**EXERCISE BRIEF:** Could you filter the records below down to the lines that include the word "POOL"?

** Opening PROVIDED DATA block **

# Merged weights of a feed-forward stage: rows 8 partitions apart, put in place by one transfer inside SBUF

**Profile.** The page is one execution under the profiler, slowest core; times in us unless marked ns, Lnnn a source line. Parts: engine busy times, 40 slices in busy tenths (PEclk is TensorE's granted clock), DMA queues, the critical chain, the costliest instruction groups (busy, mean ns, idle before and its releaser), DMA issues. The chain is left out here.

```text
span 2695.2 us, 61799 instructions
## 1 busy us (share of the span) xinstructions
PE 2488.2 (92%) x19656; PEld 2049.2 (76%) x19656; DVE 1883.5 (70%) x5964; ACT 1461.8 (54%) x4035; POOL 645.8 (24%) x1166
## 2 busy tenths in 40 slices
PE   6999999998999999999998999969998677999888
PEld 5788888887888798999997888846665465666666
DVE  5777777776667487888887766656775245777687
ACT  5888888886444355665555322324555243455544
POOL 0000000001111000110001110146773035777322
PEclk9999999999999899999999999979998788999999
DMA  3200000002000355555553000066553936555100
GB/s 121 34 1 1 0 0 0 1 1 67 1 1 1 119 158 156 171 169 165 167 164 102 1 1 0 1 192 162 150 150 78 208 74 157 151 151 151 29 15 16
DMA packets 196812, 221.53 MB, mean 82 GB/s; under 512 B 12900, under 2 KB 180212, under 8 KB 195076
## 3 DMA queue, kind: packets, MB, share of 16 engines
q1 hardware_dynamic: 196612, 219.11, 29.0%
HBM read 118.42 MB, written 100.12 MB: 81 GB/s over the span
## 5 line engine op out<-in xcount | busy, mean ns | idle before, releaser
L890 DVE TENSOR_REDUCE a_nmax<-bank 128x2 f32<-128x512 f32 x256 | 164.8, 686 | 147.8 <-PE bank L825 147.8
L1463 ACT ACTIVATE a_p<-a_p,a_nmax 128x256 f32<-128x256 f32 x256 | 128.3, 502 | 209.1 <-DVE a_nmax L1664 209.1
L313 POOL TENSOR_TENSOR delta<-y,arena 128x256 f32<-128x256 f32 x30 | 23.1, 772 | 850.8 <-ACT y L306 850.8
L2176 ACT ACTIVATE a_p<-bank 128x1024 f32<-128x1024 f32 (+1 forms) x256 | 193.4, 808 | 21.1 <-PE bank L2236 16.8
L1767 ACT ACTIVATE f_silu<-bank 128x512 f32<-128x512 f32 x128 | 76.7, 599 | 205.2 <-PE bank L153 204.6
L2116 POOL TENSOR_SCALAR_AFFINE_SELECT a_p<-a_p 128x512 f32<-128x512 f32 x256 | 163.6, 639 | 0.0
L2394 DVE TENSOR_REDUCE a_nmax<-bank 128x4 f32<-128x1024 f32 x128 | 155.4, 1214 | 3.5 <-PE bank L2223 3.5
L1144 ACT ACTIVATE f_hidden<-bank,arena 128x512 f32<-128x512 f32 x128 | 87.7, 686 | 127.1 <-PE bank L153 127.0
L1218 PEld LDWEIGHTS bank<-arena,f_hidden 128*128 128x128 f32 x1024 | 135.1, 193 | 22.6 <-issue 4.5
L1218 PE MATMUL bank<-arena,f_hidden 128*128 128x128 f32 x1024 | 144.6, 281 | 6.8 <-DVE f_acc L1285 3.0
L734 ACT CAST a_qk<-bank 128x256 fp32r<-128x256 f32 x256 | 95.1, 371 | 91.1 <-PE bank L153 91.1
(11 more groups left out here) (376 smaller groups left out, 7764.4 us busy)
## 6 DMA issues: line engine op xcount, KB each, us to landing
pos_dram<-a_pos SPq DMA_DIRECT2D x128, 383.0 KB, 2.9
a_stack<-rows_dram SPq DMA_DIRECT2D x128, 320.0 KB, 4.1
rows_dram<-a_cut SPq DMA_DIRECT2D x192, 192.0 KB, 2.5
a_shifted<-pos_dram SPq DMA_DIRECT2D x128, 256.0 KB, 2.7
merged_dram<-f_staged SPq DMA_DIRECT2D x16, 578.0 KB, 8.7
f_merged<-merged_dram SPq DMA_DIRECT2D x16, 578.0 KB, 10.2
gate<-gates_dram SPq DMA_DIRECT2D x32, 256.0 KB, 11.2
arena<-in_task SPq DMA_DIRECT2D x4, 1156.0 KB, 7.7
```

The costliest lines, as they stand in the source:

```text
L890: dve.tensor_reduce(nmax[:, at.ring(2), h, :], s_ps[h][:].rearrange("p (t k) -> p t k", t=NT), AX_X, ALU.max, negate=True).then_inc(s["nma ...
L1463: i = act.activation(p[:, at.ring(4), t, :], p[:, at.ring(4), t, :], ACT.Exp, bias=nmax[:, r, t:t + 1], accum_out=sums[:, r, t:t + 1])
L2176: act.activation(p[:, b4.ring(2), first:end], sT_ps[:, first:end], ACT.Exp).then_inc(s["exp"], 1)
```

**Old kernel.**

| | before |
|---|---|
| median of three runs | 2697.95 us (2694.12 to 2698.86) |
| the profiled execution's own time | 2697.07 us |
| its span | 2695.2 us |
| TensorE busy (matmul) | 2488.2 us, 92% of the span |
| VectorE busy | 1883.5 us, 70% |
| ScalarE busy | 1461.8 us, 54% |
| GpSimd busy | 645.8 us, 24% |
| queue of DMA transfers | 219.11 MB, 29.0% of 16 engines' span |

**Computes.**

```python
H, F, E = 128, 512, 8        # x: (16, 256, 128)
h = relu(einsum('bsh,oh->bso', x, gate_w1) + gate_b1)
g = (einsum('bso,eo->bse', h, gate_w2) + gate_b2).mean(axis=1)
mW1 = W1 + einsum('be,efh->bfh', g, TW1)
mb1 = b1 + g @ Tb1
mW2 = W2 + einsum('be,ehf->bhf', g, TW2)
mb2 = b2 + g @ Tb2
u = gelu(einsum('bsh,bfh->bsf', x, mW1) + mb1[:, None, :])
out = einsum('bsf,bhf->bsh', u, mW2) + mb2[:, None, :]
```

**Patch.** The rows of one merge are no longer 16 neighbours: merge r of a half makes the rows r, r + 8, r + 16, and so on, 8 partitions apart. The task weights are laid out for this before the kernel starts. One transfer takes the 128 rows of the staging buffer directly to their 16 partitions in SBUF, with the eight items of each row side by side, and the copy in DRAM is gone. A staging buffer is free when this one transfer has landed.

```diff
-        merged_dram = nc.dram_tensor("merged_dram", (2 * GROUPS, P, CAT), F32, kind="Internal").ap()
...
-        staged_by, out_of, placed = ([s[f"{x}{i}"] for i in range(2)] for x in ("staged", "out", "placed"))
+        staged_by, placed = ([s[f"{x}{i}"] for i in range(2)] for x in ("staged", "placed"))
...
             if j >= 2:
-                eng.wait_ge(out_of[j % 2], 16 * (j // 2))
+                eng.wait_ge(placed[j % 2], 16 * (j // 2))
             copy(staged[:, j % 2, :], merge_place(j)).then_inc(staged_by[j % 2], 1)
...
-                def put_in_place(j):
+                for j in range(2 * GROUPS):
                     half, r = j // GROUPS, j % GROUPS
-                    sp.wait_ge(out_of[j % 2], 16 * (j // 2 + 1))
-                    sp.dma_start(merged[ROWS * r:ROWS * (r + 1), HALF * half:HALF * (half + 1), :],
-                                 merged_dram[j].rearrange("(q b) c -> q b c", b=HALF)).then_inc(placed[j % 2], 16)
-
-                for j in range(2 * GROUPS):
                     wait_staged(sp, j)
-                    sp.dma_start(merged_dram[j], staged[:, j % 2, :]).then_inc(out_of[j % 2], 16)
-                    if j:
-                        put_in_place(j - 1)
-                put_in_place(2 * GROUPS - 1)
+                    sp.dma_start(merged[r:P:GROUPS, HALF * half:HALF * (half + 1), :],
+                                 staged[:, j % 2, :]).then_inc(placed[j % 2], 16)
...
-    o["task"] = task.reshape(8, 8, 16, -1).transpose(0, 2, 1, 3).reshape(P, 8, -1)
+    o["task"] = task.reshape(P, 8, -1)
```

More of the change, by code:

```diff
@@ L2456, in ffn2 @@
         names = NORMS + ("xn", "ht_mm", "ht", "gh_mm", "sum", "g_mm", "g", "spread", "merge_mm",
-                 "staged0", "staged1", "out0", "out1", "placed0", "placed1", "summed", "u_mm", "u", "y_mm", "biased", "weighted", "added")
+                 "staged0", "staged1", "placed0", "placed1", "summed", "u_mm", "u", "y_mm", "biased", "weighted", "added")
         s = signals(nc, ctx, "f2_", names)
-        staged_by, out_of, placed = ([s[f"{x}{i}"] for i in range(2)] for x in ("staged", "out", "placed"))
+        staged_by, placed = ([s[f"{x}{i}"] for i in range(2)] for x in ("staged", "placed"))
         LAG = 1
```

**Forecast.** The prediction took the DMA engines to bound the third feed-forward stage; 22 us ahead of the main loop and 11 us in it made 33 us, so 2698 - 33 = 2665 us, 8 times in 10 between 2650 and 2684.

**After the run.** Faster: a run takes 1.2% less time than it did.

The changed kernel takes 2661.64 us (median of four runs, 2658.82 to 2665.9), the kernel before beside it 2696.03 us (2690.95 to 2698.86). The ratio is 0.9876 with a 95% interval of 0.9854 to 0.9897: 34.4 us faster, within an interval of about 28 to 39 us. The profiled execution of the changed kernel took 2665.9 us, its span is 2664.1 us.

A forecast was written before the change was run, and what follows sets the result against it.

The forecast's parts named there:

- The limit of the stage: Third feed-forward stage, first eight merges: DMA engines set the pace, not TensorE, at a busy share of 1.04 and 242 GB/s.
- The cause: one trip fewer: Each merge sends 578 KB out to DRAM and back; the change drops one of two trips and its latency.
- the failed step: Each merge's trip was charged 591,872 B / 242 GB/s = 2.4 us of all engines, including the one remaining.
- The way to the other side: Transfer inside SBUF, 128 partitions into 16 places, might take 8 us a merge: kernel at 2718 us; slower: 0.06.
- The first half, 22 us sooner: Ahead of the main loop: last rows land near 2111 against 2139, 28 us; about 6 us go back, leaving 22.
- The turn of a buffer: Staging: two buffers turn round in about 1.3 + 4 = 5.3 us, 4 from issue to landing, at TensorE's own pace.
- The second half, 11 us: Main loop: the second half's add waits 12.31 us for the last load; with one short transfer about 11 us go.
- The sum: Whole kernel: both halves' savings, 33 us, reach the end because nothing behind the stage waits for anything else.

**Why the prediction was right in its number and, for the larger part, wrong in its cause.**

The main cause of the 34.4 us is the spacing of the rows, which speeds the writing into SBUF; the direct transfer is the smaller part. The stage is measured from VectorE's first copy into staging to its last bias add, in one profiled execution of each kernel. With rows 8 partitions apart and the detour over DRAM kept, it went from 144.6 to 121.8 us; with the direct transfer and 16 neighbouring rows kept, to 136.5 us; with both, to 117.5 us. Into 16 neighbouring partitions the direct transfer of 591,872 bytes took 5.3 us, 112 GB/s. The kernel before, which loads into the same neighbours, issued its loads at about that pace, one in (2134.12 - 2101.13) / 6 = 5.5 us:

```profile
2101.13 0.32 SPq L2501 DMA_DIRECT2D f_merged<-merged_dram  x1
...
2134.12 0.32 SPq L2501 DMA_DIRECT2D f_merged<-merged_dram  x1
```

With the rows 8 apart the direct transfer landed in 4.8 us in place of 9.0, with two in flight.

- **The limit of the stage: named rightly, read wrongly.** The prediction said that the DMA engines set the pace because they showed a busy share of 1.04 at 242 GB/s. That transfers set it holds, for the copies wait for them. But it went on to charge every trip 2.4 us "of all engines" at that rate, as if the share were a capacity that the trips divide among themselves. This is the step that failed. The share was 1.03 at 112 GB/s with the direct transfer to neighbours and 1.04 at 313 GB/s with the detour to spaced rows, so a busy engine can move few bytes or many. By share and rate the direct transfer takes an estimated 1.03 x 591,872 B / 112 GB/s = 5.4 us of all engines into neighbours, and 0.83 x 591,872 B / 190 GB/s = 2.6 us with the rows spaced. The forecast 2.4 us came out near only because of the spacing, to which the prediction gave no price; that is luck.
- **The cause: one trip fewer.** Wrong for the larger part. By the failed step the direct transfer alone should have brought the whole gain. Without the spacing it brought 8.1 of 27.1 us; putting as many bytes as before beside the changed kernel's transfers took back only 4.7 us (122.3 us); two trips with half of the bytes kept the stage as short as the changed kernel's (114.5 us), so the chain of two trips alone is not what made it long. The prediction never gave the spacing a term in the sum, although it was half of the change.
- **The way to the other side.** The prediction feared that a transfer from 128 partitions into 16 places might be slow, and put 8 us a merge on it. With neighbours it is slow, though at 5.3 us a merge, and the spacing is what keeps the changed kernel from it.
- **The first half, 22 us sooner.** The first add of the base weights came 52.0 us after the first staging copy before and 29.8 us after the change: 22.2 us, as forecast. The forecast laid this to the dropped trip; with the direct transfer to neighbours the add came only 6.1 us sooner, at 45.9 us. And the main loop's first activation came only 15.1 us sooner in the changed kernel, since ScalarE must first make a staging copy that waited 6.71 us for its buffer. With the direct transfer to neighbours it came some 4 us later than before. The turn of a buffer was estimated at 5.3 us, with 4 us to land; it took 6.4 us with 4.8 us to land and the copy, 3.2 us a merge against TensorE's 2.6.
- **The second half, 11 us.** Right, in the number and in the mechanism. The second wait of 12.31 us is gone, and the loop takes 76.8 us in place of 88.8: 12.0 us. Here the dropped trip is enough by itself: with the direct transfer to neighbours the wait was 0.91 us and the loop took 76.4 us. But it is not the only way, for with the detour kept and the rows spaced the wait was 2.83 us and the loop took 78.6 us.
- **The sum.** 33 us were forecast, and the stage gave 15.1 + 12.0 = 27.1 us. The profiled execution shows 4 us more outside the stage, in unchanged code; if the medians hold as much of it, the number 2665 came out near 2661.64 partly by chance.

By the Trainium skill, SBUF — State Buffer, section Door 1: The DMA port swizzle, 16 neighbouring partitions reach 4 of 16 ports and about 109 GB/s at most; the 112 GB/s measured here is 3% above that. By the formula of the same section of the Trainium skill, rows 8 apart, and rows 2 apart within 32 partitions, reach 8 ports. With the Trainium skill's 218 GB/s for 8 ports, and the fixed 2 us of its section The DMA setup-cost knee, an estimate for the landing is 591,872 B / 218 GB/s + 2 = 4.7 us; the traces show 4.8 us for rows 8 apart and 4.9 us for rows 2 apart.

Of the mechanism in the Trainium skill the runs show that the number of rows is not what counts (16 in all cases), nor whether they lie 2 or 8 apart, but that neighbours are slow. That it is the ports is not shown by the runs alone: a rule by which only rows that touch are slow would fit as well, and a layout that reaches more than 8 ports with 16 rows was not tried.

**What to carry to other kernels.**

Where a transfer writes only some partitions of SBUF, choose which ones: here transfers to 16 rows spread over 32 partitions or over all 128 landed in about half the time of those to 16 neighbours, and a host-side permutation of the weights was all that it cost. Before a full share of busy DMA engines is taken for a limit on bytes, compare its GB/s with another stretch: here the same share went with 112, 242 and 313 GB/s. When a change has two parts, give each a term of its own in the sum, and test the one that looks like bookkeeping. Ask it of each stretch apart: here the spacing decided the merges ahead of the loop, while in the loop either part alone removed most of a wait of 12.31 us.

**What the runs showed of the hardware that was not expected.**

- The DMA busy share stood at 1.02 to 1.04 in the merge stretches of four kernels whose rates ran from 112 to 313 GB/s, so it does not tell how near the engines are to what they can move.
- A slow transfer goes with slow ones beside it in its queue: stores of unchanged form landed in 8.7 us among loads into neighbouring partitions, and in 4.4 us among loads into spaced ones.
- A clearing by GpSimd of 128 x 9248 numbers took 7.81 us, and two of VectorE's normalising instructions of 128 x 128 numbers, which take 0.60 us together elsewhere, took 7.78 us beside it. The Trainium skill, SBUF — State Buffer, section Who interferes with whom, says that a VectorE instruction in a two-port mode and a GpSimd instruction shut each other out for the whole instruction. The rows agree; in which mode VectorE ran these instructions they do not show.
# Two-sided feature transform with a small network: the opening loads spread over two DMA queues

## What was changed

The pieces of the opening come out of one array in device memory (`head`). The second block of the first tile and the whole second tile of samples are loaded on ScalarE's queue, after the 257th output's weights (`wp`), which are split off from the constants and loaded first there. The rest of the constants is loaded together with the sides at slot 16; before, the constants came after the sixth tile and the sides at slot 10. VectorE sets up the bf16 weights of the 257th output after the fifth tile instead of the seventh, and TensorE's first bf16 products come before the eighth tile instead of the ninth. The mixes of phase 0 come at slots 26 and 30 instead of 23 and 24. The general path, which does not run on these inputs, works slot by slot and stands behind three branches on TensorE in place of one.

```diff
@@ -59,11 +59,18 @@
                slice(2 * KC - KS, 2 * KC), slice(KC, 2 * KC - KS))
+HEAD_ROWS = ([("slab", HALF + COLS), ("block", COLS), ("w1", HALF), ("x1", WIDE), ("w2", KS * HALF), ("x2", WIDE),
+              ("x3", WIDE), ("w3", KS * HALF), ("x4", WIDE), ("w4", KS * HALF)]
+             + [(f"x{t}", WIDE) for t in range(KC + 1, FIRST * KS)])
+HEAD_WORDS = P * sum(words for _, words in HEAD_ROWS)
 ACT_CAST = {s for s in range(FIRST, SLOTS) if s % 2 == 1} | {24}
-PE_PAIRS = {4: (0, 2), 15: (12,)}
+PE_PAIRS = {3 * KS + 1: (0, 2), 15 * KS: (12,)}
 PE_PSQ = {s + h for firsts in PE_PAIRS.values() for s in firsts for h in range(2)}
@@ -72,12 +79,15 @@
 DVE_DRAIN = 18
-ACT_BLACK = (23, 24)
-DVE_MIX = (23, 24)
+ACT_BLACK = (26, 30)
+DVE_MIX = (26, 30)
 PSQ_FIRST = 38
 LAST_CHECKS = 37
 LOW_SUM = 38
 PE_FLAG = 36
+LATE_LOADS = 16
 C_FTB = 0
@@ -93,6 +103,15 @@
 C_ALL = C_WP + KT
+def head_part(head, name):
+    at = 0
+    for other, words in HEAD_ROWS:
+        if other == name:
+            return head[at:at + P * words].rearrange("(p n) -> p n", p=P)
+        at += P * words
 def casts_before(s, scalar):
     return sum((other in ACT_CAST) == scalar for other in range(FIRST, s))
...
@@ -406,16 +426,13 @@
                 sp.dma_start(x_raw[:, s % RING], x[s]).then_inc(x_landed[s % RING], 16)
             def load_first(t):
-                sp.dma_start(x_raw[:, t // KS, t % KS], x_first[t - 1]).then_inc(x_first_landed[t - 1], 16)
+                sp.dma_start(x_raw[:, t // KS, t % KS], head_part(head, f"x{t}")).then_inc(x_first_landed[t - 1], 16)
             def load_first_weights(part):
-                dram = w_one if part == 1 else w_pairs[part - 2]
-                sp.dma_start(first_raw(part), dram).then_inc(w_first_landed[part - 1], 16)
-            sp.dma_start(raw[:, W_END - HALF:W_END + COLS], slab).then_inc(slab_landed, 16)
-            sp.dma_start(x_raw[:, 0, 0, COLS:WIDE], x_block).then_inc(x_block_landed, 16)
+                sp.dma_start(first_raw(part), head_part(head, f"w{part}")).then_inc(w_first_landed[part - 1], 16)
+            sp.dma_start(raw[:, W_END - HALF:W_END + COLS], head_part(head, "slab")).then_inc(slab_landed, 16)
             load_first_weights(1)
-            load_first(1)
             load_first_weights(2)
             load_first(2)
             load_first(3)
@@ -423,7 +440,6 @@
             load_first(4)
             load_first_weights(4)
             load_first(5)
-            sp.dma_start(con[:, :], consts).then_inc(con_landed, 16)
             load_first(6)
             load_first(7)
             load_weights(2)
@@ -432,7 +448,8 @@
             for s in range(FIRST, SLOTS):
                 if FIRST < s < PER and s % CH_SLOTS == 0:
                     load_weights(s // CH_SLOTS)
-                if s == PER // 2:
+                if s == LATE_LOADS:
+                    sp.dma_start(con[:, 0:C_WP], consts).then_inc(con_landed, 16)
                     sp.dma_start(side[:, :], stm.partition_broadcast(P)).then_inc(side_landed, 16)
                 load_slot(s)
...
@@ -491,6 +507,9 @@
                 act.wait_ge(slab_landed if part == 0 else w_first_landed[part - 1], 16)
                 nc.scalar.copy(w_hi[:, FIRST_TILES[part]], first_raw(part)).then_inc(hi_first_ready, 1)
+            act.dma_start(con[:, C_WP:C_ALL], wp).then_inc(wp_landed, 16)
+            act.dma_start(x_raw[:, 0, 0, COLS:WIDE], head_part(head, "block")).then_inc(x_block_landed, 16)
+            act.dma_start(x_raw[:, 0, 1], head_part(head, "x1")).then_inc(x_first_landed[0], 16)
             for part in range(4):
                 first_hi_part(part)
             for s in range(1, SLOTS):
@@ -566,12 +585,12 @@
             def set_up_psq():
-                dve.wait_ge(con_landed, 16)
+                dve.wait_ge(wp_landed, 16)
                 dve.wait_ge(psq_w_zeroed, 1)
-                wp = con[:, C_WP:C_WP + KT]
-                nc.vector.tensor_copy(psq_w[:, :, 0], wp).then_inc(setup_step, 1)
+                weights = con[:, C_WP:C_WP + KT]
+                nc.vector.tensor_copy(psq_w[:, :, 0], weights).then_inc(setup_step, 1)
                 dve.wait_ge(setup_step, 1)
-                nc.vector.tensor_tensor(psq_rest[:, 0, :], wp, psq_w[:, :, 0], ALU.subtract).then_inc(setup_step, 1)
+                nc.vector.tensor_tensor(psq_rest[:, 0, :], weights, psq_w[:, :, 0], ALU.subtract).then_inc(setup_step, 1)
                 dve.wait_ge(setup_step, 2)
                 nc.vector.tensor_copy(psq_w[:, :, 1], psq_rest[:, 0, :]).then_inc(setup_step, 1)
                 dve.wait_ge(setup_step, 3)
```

** Closing PROVIDED DATA block **

**COMPLETED EXERCISE:**
PE 2488.2 (92%) x19656; PEld 2049.2 (76%) x19656; DVE 1883.5 (70%) x5964; ACT 1461.8 (54%) x4035; POOL 645.8 (24%) x1166
POOL 0000000001111000110001110146773035777322
L313 POOL TENSOR_TENSOR delta<-y,arena 128x256 f32<-128x256 f32 x30 | 23.1, 772 | 850.8 <-ACT y L306 850.8
L2116 POOL TENSOR_SCALAR_AFFINE_SELECT a_p<-a_p 128x512 f32<-128x512 f32 x256 | 163.6, 639 | 0.0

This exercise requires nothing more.